上辺に誠実な皮をかぶる偽りの塊であるだけでなく、上辺に無欲のふうを装おう欲心の塊ではないか。このような恐ろしい怪物がまたとあるだろうか。それとも知らずに一度でもこの女に魂を抜かしたかと思うと、私の愚かさもまた愛想が尽きた。もちろん、無条件の遺言なので、私は、
「そうです。何もかも皆貴方の物です。」と答えると、ナイナはほとんどうれしさを隠すことができず、ほくほくと笑みくずれたが、さらにまた、
「そうすれば、彼の持っている一切の書類なども私の物ですね。」と念を押した。
分かった、分かった、心の底までも全て私には理解できた。妖婦め、自分からギドウに贈った何通かのラブレター類が、もしや他人の手に渡り、身の不行跡が世に洩れてはならないので、それらの書類も取り返して、処分してしまうつもりなのだ。

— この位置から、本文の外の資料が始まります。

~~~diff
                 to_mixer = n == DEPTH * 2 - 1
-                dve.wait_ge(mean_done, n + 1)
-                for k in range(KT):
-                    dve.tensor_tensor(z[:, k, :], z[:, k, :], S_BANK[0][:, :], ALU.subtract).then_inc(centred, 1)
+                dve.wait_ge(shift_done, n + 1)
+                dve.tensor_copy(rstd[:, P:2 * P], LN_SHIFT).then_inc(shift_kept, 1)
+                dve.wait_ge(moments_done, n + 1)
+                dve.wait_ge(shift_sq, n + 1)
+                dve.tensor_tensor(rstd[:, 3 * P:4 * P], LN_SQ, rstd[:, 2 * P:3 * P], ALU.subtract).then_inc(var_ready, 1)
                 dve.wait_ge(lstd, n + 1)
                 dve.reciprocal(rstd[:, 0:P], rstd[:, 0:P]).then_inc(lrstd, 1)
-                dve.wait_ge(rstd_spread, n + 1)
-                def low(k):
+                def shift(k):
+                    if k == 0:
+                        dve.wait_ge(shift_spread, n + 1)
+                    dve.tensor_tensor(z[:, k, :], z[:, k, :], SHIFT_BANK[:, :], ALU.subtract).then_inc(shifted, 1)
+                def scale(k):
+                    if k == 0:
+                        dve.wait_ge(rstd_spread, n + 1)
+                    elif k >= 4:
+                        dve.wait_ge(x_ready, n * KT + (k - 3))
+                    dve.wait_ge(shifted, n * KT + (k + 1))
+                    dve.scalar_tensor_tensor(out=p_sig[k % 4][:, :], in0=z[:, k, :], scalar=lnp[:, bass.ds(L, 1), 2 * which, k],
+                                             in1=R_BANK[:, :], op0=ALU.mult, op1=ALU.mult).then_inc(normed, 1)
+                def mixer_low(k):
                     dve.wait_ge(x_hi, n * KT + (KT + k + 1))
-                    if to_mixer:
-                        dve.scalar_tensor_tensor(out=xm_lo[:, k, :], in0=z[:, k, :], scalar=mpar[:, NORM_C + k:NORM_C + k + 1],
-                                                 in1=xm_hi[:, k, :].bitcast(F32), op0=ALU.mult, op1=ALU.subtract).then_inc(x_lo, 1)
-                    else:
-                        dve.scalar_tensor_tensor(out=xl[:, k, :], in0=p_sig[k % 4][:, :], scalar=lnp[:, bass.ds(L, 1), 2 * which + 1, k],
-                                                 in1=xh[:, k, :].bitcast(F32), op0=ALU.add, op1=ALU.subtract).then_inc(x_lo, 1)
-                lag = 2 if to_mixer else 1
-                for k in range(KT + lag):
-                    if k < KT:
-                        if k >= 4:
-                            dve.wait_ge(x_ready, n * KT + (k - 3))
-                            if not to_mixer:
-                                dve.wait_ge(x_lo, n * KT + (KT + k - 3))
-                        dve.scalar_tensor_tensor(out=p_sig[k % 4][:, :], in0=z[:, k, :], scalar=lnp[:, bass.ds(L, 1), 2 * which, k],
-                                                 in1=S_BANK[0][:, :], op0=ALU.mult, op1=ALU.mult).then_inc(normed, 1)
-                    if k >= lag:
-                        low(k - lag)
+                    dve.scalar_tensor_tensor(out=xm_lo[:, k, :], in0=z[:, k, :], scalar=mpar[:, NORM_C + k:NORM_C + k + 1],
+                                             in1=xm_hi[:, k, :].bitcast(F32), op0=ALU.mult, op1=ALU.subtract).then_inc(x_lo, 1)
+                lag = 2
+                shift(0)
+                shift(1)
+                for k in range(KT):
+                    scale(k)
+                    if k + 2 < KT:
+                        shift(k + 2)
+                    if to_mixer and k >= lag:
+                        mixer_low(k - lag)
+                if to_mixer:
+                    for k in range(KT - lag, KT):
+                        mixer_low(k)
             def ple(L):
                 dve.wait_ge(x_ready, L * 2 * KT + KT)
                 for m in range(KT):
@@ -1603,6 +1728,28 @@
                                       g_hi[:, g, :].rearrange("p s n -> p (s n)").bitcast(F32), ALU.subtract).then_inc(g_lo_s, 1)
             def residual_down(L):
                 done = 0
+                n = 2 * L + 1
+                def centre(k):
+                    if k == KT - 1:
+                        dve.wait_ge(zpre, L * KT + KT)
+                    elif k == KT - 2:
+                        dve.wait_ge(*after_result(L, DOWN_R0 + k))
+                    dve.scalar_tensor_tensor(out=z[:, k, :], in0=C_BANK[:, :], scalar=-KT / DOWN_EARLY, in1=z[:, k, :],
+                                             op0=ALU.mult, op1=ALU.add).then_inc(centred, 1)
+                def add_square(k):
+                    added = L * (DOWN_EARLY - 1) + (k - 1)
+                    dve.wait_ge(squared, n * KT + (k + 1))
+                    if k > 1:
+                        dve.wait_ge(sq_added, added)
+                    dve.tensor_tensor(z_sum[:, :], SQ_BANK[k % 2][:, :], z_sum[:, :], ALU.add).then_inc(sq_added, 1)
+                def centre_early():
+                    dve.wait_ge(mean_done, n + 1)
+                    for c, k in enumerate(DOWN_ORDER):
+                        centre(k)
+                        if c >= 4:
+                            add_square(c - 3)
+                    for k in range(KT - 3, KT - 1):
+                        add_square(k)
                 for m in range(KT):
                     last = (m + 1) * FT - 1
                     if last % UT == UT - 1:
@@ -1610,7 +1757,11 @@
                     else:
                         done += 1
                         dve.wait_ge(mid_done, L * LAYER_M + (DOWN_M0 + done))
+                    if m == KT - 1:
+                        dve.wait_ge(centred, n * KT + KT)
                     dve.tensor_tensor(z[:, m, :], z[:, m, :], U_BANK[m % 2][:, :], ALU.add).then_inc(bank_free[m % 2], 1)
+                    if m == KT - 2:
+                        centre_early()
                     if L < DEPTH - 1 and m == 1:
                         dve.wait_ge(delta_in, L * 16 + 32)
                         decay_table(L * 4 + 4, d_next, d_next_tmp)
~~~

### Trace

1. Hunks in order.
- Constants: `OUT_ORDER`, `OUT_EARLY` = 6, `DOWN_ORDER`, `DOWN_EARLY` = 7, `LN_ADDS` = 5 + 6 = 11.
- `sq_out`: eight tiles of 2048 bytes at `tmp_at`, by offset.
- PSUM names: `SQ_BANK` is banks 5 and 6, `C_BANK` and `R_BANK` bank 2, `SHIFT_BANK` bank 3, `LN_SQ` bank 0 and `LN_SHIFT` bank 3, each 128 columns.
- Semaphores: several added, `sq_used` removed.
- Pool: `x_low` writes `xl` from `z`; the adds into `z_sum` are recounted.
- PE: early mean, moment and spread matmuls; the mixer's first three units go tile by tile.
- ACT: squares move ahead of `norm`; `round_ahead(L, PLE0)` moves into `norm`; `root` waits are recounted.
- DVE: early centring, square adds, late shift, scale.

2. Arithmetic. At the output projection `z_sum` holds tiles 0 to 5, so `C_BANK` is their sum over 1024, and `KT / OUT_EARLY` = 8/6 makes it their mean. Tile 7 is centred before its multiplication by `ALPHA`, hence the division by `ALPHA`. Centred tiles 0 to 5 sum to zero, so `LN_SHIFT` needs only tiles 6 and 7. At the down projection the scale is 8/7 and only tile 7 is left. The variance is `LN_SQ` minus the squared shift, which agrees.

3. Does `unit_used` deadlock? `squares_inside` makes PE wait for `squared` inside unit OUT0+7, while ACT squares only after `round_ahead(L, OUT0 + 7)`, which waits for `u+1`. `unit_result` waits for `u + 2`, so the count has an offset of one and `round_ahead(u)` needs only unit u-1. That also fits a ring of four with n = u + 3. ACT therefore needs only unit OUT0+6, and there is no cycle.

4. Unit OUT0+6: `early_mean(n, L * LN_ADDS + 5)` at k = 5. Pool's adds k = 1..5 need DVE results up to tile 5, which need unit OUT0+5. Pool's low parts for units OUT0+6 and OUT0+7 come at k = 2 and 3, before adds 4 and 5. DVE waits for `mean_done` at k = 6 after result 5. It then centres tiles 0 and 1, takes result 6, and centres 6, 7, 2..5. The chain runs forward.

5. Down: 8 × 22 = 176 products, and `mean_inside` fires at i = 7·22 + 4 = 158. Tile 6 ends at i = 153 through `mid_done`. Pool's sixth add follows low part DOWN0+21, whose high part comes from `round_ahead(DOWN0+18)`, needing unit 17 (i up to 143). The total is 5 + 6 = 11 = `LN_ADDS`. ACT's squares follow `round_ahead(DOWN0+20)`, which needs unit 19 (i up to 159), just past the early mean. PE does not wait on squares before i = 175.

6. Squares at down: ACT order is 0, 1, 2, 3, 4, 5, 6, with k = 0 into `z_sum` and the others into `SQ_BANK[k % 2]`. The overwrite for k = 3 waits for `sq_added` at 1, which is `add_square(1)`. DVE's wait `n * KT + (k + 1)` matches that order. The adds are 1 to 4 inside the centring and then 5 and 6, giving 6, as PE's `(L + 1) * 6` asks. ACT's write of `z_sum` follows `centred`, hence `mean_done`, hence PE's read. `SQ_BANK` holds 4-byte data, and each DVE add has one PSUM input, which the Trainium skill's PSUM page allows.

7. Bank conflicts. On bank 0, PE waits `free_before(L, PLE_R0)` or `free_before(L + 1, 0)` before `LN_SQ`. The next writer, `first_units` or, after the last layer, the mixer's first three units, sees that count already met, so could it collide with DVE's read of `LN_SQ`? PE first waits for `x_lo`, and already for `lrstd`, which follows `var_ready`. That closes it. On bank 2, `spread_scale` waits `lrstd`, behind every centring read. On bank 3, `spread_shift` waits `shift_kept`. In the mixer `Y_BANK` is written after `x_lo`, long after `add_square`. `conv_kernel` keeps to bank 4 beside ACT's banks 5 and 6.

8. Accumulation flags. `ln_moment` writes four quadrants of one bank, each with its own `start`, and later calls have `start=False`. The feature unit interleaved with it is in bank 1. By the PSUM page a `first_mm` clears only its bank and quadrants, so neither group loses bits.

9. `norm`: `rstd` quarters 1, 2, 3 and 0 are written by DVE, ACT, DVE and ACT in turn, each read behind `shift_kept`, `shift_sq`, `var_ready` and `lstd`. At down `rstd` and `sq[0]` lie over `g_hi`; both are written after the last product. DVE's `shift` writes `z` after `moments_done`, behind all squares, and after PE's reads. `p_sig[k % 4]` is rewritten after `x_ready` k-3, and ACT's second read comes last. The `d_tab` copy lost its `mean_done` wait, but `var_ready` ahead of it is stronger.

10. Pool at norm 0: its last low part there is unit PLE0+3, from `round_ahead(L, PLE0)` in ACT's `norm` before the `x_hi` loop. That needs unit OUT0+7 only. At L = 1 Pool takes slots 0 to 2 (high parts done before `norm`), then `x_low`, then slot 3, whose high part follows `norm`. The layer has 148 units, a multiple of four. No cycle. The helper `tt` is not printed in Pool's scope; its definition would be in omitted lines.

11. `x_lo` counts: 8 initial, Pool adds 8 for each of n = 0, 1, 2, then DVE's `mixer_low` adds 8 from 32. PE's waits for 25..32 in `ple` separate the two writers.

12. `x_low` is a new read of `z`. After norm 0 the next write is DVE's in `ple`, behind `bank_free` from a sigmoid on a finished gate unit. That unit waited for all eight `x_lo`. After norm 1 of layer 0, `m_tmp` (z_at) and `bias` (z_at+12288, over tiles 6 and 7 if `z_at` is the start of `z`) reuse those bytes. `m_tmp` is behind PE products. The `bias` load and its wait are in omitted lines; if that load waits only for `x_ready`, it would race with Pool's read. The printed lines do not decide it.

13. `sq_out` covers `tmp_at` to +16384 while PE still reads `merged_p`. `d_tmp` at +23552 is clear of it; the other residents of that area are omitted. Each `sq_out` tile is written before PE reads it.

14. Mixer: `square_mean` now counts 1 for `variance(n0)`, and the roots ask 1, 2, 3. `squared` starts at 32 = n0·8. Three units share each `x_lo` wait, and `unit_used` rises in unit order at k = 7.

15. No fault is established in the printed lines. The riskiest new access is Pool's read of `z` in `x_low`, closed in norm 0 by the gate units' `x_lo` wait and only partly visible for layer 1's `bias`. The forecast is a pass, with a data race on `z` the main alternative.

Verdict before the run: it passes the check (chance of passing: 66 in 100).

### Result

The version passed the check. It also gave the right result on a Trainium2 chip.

このように世の中を欺き、人を欺くことだけに心を労する稀代の悪婦をどうしてこのままに許しておけるだろうか。復讐のためでなくても、私は押しつぶすのに猶予はない。まして私に対する彼女の罪はまた類無いほど重いのだ。
私はありとあらゆる苦しみの手段を集め、この妖婦に一時に浴びせかけてもまだ足りないと思うばかりだ。もはや哀れむところは少しもなく、容赦するところも少しもない。